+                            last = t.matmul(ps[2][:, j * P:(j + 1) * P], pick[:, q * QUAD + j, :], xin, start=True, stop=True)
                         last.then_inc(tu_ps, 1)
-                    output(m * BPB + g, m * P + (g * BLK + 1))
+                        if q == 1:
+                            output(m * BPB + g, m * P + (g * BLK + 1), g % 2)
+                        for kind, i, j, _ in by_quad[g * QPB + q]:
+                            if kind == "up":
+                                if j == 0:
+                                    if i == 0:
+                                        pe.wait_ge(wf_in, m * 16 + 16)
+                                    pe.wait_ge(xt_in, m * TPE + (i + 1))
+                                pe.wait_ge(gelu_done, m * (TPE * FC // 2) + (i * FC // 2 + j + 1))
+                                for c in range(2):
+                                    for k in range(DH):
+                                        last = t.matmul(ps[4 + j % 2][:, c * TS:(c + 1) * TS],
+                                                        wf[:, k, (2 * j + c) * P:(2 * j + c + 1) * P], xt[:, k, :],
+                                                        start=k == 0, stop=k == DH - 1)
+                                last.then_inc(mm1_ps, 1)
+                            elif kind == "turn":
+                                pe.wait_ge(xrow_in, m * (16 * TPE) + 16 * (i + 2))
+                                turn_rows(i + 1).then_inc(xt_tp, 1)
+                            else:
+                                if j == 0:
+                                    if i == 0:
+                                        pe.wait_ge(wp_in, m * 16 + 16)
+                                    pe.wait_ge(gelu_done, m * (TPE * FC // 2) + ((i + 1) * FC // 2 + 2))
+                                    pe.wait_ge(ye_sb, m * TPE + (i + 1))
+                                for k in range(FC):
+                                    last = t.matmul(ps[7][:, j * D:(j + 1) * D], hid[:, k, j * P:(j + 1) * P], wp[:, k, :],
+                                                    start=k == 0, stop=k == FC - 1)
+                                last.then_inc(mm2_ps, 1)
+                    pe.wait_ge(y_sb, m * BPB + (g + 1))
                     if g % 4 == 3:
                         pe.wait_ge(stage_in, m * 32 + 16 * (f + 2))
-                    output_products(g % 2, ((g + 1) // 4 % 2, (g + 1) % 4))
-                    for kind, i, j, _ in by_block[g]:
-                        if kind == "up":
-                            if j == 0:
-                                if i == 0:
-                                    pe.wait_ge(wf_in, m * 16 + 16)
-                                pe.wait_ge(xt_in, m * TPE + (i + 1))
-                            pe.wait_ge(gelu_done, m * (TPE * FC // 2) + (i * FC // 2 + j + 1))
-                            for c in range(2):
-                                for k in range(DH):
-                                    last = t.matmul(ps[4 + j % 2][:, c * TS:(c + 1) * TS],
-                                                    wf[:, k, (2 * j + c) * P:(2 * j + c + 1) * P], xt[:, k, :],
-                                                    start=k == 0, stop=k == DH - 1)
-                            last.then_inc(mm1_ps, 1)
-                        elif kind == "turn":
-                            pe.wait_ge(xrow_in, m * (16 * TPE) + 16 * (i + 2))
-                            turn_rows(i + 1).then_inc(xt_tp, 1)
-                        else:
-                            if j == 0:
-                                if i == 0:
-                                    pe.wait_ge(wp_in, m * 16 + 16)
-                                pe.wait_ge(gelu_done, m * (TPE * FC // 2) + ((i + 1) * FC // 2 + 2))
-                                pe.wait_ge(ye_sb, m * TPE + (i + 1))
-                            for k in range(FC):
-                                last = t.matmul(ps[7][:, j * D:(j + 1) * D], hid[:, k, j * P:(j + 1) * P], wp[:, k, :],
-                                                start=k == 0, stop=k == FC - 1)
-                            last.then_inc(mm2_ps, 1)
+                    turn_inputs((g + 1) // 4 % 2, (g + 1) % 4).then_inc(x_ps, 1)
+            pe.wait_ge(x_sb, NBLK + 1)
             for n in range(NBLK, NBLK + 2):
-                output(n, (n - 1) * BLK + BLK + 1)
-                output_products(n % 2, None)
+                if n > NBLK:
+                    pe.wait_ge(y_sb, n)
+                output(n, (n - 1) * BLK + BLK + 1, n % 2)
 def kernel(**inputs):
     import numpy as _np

----

**WORK REQUIRED:**
Determine how many lines of the listing hold the word "kind", then write only that number.

**OUTPUT OF THE TASK:**
6